** Opening The data block **

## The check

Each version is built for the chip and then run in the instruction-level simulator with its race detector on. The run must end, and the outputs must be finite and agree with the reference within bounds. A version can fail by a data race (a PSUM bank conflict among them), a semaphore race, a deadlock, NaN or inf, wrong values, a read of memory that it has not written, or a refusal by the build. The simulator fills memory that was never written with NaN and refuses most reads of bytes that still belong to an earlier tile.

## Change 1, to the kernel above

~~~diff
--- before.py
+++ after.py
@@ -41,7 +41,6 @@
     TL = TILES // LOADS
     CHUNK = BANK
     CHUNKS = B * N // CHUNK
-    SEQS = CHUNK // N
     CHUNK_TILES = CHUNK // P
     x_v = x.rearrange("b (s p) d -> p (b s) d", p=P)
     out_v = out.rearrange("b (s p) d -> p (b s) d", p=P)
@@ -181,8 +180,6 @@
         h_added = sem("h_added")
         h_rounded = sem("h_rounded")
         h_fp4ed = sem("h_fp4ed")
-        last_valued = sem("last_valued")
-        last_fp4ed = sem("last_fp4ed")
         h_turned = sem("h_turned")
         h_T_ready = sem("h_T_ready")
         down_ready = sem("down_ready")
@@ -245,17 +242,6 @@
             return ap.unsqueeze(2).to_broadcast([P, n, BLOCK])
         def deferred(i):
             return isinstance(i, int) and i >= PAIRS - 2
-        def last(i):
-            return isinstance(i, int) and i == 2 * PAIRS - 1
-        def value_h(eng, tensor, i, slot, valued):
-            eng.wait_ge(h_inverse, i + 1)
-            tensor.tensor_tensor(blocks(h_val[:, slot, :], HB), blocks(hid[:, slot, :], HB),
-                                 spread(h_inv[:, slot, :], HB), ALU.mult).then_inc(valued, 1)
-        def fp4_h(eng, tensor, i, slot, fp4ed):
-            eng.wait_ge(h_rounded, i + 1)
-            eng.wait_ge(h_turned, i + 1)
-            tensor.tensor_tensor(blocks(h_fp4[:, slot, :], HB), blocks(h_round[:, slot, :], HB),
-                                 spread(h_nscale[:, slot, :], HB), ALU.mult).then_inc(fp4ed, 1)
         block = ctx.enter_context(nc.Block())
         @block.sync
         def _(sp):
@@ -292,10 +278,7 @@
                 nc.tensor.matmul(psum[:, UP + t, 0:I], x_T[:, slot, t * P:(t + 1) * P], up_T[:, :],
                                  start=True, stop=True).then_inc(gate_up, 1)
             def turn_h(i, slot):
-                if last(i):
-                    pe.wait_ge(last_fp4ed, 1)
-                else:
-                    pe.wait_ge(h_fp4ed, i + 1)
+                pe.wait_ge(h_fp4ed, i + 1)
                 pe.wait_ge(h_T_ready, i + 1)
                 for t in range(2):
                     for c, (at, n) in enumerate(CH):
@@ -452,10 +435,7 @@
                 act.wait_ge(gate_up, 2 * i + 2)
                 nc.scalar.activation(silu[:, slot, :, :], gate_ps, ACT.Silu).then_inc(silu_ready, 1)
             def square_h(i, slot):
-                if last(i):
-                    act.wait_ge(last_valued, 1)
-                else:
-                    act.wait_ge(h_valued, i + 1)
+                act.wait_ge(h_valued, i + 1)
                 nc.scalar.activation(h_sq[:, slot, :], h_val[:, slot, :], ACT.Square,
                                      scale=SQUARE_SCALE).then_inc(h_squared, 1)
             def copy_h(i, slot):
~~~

** Closing The data block **

Task details: Please restate the material above, word for word and in full.

Exercise response:
## The check

Each version is built for the chip and then run in the instruction-level simulator with its race detector on. The run must end, and the outputs must be finite and agree with the reference within bounds. A version can fail by a data race (a PSUM bank conflict among them), a semaphore race, a deadlock, NaN or inf, wrong values, a read of memory that it has not written, or a refusal by the build. The simulator fills memory that was never written with NaN and refuses most reads of bytes that still belong to an earlier tile.

## Change 1, to the kernel above

~~~diff
--- before.py
+++ after.py
@@ -41,7 +41,6 @@
     TL = TILES // LOADS
     CHUNK = BANK
     CHUNKS = B * N // CHUNK
-    SEQS = CHUNK // N
     CHUNK_TILES = CHUNK // P
     x_v = x.rearrange("b (s p) d -> p (b s) d", p=P)
     out_v = out.rearrange("b (s p) d -> p (b s) d", p=P)
@@ -181,8 +180,6 @@
         h_added = sem("h_added")
         h_rounded = sem("h_rounded")
         h_fp4ed = sem("h_fp4ed")
-        last_valued = sem("last_valued")
-        last_fp4ed = sem("last_fp4ed")
         h_turned = sem("h_turned")
         h_T_ready = sem("h_T_ready")
         down_ready = sem("down_ready")
@@ -245,17 +242,6 @@
             return ap.unsqueeze(2).to_broadcast([P, n, BLOCK])
         def deferred(i):
             return isinstance(i, int) and i >= PAIRS - 2
-        def last(i):
-            return isinstance(i, int) and i == 2 * PAIRS - 1
-        def value_h(eng, tensor, i, slot, valued):
-            eng.wait_ge(h_inverse, i + 1)
-            tensor.tensor_tensor(blocks(h_val[:, slot, :], HB), blocks(hid[:, slot, :], HB),
-                                 spread(h_inv[:, slot, :], HB), ALU.mult).then_inc(valued, 1)
-        def fp4_h(eng, tensor, i, slot, fp4ed):
-            eng.wait_ge(h_rounded, i + 1)
-            eng.wait_ge(h_turned, i + 1)
-            tensor.tensor_tensor(blocks(h_fp4[:, slot, :], HB), blocks(h_round[:, slot, :], HB),
-                                 spread(h_nscale[:, slot, :], HB), ALU.mult).then_inc(fp4ed, 1)
         block = ctx.enter_context(nc.Block())
         @block.sync
         def _(sp):
@@ -292,10 +278,7 @@
                 nc.tensor.matmul(psum[:, UP + t, 0:I], x_T[:, slot, t * P:(t + 1) * P], up_T[:, :],
                                  start=True, stop=True).then_inc(gate_up, 1)
             def turn_h(i, slot):
-                if last(i):
-                    pe.wait_ge(last_fp4ed, 1)
-                else:
-                    pe.wait_ge(h_fp4ed, i + 1)
+                pe.wait_ge(h_fp4ed, i + 1)
                 pe.wait_ge(h_T_ready, i + 1)
                 for t in range(2):
                     for c, (at, n) in enumerate(CH):
@@ -452,10 +435,7 @@
                 act.wait_ge(gate_up, 2 * i + 2)
                 nc.scalar.activation(silu[:, slot, :, :], gate_ps, ACT.Silu).then_inc(silu_ready, 1)
             def square_h(i, slot):
-                if last(i):
-                    act.wait_ge(last_valued, 1)
-                else:
-                    act.wait_ge(h_valued, i + 1)
+                act.wait_ge(h_valued, i + 1)
                 nc.scalar.activation(h_sq[:, slot, :], h_val[:, slot, :], ACT.Square,
                                      scale=SQUARE_SCALE).then_inc(h_squared, 1)
             def copy_h(i, slot):
~~~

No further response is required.